**Exercise goal**
Go through the data below and copy each line that includes "scattered".

(Records drawn from a dataset)
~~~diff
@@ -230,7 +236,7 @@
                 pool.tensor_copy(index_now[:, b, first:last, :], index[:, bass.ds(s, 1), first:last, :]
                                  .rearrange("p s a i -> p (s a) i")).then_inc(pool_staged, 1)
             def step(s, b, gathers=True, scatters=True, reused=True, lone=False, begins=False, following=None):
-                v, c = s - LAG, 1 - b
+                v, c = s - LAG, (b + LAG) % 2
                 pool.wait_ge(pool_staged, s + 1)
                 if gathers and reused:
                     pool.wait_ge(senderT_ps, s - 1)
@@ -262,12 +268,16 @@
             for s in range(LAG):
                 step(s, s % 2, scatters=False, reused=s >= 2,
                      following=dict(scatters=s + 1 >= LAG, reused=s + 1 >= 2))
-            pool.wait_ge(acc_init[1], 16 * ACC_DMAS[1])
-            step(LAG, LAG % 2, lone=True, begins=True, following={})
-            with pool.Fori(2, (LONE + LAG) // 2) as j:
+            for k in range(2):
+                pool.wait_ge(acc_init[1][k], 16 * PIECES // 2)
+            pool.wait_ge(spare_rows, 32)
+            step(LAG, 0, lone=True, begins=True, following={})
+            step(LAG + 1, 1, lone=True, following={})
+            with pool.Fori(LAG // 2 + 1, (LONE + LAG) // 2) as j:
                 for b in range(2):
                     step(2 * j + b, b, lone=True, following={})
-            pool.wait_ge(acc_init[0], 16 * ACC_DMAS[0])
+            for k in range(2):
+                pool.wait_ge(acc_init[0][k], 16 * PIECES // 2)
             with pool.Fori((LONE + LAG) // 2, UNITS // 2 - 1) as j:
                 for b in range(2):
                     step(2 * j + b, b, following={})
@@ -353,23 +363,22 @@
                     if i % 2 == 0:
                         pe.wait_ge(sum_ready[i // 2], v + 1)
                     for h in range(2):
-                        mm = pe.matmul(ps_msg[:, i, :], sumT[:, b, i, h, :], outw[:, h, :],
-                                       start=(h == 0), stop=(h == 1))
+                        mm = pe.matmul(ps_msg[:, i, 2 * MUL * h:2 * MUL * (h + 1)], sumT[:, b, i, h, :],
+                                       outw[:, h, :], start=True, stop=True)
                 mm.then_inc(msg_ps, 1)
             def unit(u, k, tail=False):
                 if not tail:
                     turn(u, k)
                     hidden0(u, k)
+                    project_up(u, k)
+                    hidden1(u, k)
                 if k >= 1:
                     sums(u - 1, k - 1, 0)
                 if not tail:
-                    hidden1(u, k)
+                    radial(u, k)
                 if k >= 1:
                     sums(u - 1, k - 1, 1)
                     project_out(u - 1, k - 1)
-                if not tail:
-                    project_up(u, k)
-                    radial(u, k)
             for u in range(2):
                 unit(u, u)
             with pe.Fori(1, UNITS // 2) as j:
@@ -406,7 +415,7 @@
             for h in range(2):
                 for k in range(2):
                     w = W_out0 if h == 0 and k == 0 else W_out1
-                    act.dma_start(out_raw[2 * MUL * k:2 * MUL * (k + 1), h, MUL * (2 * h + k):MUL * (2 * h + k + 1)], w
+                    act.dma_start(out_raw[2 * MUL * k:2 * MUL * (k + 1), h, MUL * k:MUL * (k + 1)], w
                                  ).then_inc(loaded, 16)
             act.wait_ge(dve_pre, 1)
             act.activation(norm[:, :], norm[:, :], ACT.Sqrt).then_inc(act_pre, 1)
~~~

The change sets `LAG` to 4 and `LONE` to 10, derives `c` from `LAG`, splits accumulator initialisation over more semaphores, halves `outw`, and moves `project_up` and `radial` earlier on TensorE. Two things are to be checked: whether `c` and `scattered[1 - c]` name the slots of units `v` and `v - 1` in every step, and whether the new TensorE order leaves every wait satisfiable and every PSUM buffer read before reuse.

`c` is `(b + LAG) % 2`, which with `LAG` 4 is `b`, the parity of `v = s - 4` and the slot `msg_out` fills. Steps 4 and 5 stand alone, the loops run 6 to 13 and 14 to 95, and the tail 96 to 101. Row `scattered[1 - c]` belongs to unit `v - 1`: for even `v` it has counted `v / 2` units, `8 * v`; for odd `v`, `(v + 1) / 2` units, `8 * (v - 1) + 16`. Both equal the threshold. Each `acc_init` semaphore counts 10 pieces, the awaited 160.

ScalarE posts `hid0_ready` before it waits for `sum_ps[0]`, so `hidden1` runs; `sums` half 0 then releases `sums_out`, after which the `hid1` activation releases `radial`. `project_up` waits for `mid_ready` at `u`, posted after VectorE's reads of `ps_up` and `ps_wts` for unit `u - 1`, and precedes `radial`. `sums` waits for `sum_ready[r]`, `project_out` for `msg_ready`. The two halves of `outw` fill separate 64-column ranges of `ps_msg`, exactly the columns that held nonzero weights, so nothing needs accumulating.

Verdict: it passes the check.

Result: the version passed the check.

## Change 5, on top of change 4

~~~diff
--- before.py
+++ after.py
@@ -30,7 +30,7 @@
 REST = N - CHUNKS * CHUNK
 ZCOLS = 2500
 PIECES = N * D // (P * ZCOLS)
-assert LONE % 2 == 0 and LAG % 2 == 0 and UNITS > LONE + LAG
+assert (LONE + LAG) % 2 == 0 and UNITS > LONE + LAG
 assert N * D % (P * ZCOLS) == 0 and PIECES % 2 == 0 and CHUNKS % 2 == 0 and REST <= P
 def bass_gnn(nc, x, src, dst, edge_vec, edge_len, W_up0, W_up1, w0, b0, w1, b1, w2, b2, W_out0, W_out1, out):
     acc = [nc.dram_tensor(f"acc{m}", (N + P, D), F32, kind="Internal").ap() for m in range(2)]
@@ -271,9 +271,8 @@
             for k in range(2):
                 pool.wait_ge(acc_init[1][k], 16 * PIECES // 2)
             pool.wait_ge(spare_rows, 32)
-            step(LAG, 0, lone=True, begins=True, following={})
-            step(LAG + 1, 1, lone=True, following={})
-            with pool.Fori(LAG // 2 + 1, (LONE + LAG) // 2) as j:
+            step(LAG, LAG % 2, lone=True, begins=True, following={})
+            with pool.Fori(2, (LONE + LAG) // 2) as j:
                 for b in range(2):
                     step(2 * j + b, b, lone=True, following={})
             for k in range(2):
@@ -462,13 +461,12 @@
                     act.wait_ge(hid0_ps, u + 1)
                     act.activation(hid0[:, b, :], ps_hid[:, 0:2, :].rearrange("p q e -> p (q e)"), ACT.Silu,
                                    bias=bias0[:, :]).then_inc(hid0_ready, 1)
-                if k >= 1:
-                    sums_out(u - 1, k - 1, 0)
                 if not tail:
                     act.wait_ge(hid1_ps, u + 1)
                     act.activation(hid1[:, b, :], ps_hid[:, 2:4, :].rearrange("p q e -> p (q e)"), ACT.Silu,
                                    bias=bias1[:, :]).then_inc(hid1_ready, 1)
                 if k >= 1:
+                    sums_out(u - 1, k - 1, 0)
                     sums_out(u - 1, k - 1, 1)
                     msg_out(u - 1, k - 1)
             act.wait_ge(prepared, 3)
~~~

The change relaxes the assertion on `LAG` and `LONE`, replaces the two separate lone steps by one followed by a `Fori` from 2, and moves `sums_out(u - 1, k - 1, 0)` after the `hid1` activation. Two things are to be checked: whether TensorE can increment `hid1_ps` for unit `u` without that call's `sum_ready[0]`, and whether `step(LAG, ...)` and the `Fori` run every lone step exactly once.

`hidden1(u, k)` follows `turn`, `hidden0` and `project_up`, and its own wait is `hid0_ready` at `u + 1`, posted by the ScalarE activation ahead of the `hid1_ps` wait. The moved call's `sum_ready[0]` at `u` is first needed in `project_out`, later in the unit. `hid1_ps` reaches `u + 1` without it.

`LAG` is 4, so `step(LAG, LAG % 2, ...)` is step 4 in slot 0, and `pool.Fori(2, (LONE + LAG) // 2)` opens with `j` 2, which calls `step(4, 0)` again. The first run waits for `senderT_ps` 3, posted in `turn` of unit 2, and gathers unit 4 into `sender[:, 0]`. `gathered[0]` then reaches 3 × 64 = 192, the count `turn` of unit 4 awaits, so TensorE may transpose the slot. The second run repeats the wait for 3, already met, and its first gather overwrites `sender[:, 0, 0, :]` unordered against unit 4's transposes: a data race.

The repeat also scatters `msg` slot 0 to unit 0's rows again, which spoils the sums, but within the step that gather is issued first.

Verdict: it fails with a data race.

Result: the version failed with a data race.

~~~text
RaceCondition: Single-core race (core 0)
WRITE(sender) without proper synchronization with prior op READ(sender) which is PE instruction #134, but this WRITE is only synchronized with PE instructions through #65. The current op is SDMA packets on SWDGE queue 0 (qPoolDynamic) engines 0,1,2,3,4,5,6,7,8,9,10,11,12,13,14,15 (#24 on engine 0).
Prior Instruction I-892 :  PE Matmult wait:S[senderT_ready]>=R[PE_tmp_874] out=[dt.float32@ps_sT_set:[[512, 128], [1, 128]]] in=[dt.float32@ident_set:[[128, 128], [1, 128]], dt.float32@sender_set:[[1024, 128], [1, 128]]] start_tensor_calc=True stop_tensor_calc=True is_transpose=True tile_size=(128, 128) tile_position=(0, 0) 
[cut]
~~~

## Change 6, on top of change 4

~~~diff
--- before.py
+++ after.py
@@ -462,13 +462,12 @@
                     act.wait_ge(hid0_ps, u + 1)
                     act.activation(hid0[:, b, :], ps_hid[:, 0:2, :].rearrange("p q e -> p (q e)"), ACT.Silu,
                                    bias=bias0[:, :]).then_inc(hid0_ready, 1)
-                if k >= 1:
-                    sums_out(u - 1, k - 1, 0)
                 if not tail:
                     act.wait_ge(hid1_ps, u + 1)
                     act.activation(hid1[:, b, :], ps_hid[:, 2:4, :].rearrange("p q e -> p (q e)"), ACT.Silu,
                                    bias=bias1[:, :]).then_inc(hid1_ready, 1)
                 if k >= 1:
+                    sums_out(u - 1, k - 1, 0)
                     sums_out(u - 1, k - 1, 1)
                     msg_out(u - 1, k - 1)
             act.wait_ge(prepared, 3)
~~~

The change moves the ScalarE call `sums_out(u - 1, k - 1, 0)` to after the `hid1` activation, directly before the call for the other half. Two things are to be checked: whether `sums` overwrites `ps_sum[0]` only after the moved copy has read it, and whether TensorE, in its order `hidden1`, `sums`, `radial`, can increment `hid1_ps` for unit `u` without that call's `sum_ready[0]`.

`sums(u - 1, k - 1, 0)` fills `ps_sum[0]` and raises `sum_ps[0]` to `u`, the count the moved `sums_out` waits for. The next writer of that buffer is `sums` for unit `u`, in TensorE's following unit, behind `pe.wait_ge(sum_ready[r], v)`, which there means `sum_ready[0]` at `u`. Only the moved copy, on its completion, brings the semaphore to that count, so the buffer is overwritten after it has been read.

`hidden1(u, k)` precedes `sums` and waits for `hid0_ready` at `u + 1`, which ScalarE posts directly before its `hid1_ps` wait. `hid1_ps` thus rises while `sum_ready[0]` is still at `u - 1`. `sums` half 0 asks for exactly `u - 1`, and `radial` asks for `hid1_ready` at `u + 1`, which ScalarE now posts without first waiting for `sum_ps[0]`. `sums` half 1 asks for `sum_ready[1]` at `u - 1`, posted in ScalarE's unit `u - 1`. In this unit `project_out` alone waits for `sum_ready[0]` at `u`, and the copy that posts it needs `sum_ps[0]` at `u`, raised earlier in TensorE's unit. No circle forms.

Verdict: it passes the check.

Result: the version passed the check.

**Your solution**
The change sets `LAG` to 4 and `LONE` to 10, derives `c` from `LAG`, splits accumulator initialisation over more semaphores, halves `outw`, and moves `project_up` and `radial` earlier on TensorE. Two things are to be checked: whether `c` and `scattered[1 - c]` name the slots of units `v` and `v - 1` in every step, and whether the new TensorE order leaves every wait satisfiable and every PSUM buffer read before reuse.
`c` is `(b + LAG) % 2`, which with `LAG` 4 is `b`, the parity of `v = s - 4` and the slot `msg_out` fills. Steps 4 and 5 stand alone, the loops run 6 to 13 and 14 to 95, and the tail 96 to 101. Row `scattered[1 - c]` belongs to unit `v - 1`: for even `v` it has counted `v / 2` units, `8 * v`; for odd `v`, `(v + 1) / 2` units, `8 * (v - 1) + 16`. Both equal the threshold. Each `acc_init` semaphore counts 10 pieces, the awaited 160.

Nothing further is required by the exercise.